Understanding Number Sense

The specific definition of number sense is wide and varied depending on the research you are exploring but commonalities can guide us toward a singular understanding. Most definitions include ideas around the understanding of numbers and flexibility with numbers and number relationships.

Aren’t these concepts pivotal to ANY topic you are teaching in math? We need to change our mindset away from thinking about how we can build in time for number sense and towards how we can build number sense by teaching in a way that highlights numbers, number relationships, and flexibility in math.

Does this mean you should stop number talks or other routines specifically built to target number sense? No way!

But we should think about the skills and relationships being targeted in those activities and be mindful about the purpose behind the routines we are running.
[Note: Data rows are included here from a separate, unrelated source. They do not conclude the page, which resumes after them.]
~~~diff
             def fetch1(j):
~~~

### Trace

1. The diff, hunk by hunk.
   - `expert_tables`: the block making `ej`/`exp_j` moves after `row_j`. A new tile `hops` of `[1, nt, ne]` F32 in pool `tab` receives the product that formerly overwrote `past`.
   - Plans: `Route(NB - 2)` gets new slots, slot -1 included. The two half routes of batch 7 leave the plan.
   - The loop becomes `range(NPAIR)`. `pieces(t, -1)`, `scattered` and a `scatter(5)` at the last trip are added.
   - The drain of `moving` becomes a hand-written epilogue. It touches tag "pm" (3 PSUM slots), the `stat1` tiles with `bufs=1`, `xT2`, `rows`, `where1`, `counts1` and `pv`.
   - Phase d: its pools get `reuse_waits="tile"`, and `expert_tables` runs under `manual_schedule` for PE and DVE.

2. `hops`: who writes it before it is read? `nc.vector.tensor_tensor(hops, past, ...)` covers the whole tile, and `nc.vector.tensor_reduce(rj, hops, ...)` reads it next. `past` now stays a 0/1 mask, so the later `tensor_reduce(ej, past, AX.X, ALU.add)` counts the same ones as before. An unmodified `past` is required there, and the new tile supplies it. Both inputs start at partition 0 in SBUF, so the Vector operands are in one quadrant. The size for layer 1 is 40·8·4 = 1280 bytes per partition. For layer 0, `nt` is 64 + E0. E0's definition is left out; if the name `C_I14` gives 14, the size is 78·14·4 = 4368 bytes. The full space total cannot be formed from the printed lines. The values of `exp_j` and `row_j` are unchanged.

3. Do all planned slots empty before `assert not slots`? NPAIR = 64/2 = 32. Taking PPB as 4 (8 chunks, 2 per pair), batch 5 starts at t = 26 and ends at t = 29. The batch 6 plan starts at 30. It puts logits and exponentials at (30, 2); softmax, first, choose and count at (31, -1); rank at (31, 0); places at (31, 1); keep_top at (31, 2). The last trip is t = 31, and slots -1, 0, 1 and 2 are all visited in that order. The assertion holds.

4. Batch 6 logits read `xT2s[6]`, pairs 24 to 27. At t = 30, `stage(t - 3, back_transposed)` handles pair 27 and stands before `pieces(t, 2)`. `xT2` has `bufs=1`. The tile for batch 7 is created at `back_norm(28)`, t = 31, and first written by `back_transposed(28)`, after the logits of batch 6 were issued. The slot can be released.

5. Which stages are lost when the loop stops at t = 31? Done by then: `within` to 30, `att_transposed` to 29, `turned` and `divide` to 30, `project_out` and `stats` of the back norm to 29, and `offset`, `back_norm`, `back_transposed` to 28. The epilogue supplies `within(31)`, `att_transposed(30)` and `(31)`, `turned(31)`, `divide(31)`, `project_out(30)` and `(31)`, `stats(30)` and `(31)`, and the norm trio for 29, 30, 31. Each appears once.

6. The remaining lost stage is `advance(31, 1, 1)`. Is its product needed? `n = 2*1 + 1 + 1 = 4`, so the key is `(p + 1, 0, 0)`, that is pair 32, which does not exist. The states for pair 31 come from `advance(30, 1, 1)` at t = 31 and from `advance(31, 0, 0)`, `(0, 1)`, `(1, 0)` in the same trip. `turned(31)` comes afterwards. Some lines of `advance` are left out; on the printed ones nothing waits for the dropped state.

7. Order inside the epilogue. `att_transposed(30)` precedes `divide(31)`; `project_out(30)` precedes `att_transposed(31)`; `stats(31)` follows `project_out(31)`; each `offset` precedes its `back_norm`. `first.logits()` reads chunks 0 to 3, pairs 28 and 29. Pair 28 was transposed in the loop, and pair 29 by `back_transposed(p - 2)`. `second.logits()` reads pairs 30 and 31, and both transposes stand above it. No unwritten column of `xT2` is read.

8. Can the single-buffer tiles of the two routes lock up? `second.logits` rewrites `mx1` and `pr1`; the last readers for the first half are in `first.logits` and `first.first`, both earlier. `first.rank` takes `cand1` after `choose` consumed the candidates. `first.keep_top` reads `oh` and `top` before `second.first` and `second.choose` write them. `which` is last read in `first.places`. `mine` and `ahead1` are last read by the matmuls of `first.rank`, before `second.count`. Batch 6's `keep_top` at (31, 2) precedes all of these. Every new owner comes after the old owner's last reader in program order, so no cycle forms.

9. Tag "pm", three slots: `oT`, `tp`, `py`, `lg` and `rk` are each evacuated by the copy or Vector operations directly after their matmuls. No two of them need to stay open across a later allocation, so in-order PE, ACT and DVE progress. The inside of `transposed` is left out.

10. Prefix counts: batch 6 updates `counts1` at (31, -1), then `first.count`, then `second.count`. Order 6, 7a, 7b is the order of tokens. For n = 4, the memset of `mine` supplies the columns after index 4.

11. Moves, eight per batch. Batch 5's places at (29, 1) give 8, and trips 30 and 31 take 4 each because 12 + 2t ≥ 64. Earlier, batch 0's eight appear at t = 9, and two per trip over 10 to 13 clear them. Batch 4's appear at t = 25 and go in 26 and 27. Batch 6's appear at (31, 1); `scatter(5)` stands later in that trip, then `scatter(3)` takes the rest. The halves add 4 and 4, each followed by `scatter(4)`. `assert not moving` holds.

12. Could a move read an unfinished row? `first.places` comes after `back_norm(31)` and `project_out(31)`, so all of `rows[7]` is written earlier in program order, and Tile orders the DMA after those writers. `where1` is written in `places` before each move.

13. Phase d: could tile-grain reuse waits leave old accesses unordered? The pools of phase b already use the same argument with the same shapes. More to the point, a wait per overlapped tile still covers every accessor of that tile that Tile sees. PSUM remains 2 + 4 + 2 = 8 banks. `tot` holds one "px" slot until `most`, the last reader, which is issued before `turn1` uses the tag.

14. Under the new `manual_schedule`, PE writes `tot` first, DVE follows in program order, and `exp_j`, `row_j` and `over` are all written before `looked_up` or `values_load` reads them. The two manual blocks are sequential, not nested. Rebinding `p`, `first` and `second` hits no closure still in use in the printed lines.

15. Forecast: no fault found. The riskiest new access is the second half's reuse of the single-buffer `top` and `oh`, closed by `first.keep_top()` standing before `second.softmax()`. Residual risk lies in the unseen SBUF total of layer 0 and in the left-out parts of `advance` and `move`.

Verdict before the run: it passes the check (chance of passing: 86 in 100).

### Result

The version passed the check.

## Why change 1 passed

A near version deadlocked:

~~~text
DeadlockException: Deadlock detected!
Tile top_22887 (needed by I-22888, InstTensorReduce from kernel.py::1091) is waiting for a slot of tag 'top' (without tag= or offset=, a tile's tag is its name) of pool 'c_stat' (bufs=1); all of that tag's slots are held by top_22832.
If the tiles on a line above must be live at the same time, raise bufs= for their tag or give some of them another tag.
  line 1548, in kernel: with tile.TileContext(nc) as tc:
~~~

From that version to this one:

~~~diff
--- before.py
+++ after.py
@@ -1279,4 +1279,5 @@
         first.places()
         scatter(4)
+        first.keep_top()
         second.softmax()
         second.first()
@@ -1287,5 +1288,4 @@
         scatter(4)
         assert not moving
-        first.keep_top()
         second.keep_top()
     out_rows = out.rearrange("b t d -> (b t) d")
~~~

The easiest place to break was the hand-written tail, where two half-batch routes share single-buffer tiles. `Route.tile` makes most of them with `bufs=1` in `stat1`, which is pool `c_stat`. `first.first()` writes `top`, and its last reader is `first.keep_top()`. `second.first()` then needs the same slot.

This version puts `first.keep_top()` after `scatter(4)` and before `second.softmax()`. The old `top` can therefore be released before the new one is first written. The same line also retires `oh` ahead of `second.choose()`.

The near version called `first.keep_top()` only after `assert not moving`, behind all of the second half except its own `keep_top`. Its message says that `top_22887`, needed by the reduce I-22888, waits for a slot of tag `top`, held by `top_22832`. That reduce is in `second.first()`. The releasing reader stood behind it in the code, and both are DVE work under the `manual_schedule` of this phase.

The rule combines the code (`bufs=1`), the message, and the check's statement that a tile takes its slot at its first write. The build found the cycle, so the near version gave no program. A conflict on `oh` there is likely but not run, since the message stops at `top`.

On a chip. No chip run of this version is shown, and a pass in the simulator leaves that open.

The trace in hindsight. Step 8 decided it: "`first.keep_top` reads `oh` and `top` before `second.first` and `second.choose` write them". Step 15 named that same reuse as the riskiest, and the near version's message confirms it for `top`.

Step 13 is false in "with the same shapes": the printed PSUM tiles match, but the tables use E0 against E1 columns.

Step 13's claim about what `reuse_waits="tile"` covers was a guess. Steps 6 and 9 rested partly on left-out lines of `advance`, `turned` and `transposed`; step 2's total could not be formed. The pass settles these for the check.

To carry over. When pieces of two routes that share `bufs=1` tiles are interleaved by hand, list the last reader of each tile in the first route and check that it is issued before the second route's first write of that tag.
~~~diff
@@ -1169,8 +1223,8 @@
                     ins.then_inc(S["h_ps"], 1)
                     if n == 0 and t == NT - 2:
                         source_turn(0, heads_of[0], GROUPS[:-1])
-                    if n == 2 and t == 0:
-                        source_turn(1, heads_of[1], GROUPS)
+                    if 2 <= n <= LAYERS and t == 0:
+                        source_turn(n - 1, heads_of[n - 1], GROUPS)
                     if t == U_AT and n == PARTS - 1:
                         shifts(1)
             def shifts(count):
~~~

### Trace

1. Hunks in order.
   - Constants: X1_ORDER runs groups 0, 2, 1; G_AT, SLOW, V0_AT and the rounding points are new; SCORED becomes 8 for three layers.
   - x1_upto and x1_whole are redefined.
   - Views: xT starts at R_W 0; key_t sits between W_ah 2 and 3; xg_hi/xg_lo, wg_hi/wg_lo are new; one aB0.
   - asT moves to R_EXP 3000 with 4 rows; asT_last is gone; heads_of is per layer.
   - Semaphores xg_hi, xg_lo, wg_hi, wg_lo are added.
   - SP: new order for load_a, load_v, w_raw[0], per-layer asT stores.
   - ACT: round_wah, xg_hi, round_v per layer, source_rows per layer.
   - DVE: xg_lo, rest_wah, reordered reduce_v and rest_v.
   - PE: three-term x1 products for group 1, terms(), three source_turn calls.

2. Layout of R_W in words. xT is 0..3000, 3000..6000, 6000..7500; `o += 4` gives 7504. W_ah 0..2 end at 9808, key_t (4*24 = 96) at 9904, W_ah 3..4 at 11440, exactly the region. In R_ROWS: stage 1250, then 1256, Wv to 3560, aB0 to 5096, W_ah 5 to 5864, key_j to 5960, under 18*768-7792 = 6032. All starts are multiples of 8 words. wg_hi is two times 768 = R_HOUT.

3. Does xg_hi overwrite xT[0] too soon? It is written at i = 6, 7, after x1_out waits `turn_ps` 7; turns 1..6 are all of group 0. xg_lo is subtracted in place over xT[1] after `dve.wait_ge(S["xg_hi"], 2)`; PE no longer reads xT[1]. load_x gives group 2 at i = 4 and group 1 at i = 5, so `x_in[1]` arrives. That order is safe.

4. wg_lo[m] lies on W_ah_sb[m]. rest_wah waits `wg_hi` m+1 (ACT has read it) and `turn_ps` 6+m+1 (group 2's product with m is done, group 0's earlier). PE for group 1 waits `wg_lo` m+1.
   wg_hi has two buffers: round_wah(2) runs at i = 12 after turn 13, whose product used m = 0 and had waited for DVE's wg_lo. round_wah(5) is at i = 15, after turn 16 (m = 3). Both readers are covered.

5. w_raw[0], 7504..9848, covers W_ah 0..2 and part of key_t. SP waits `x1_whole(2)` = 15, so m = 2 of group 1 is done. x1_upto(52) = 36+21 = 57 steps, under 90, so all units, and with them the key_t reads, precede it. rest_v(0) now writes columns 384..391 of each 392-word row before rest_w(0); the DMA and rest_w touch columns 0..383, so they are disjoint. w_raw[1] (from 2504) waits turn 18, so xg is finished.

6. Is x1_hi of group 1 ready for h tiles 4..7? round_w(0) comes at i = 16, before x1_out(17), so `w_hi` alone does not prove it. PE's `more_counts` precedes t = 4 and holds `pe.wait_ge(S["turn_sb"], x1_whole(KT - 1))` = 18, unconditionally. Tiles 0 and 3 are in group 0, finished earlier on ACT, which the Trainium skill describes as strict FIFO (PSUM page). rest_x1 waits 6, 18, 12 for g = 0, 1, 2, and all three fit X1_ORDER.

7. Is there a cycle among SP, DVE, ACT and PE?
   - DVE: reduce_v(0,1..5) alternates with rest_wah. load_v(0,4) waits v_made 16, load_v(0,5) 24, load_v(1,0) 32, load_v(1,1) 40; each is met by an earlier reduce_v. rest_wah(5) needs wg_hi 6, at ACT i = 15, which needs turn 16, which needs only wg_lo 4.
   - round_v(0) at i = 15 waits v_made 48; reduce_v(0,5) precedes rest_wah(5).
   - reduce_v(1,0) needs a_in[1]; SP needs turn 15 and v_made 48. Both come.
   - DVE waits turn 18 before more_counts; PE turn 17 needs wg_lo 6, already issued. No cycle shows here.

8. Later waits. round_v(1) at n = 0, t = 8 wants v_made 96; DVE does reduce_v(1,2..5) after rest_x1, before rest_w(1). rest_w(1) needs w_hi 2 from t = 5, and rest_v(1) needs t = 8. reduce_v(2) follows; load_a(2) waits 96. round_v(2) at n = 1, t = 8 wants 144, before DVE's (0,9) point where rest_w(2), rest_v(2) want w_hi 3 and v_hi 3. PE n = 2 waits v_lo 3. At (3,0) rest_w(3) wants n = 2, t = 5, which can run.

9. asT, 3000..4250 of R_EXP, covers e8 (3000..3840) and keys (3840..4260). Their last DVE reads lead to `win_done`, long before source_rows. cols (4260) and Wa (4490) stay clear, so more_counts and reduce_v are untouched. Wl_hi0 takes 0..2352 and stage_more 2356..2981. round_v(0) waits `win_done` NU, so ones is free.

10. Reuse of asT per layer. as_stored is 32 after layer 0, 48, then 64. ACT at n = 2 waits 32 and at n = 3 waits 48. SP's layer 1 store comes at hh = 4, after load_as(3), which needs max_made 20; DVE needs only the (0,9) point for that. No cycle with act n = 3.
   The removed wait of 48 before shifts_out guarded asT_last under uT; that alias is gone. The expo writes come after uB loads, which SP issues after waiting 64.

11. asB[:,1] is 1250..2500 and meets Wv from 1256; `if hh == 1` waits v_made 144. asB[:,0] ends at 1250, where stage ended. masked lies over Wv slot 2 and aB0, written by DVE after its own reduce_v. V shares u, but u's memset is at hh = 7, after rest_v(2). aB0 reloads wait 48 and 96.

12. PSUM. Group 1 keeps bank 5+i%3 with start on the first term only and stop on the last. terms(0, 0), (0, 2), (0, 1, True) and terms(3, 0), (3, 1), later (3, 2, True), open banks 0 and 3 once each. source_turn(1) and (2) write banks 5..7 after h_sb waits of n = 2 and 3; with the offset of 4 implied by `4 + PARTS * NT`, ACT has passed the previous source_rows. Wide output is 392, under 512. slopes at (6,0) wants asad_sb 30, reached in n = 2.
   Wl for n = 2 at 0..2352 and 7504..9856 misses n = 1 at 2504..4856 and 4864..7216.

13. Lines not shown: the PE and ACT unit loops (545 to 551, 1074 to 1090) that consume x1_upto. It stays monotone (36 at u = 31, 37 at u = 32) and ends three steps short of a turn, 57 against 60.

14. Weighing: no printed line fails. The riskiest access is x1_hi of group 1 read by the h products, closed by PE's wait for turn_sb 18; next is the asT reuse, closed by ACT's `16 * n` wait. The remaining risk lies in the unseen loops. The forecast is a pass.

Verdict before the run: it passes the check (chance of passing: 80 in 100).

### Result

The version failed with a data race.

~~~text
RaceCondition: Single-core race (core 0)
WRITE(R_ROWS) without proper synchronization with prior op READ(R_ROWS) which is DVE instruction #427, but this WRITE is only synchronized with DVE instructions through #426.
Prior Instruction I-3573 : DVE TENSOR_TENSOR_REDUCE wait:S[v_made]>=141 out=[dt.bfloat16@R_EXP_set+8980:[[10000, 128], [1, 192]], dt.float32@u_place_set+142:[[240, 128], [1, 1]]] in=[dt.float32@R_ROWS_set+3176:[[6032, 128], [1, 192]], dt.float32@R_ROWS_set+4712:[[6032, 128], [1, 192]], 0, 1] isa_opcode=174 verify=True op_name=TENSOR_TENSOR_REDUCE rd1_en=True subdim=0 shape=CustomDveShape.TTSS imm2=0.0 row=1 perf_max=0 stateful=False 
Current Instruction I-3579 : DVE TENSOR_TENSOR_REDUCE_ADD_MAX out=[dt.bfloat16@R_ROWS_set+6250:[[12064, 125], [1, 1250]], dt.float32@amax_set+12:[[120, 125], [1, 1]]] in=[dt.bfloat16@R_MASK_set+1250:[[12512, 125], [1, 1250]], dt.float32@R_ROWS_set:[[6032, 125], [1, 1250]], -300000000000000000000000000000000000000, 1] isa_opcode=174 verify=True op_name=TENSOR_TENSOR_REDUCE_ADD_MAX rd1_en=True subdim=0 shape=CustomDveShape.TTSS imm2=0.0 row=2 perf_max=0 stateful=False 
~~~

Number sense is not a skill that can be targeted in isolation.

How Can We Build Number Sense

Within your regular instruction, whether that be a curriculum or your own teacher-created lessons, look for opportunities to fold in instructional strategies that will build an understanding of numbers, number relationships, and flexibility with numbers.

  • Highlighting spatial relationships by using tools that make learning visual. Ten frames, dot patterns, rekenreks, number lines, and playing cards are all models that build spatial relationships naturally.
  • Working on a number line and counting forward and backward allow students to build their understanding of one more and one less.
  • Exploring how numbers can be put together and taken apart and explicitly using language to talk about the part and the whole. Physically composing and decomposing with linking cubes and using visual models such as a number bond to recognize the part-whole relationship.
  • Use strategies that take advantage of the “base ten”-ness of our number system. Using 5 and 10 as benchmark numbers and helping our students to see the relationship between a given number and 5 or ten will help our students to build number sense.

Number Sense Building Examples

Let’s look at a few examples that bring this concept to life:

Teaching Counting On? Try This!

Activity: Provide students with an addition story or equation that adds two numbers with a sum equal to or less than 10. Ask your students to put linking cubes in two different colors into the ten frame to represent each number. Tap the first number saying it aloud rather than counting and then count on to find the total.

Why it Works: Putting the cubes into the ten frame strengthens both spatial relationships as they see numbers in a regular arrangement but also benchmarks of 5 and 10 as they work in the ten frame arrangement. Using two different colors and stressing that they are counting the cubes together also strengthens the part whole relationship.

Teaching 10 More/10 Less? Try this!

Activity: Show your students a place value drawing and ask your students to report “how many”. Draw one more ten as your students watch and ask them “Quick! How many now?” Ask your students to write an equation that matches your work. Repeat the activity by erasing a ten from a place value drawing.

Why it Works: This activity builds on the one more one less number relationship in this case we are working with one more ten and one less ten. Your students will quickly become fluent with this skill. The activity can also be used to practice 100 more and 100 less.

I have put together a collection of 10 activities you can use to boost number sense while teaching typical 1st and 2nd grade math skills that I know will be so helpful to you. Sign up below to have your set of 10 number sense boosting activities sent directly to your inbox!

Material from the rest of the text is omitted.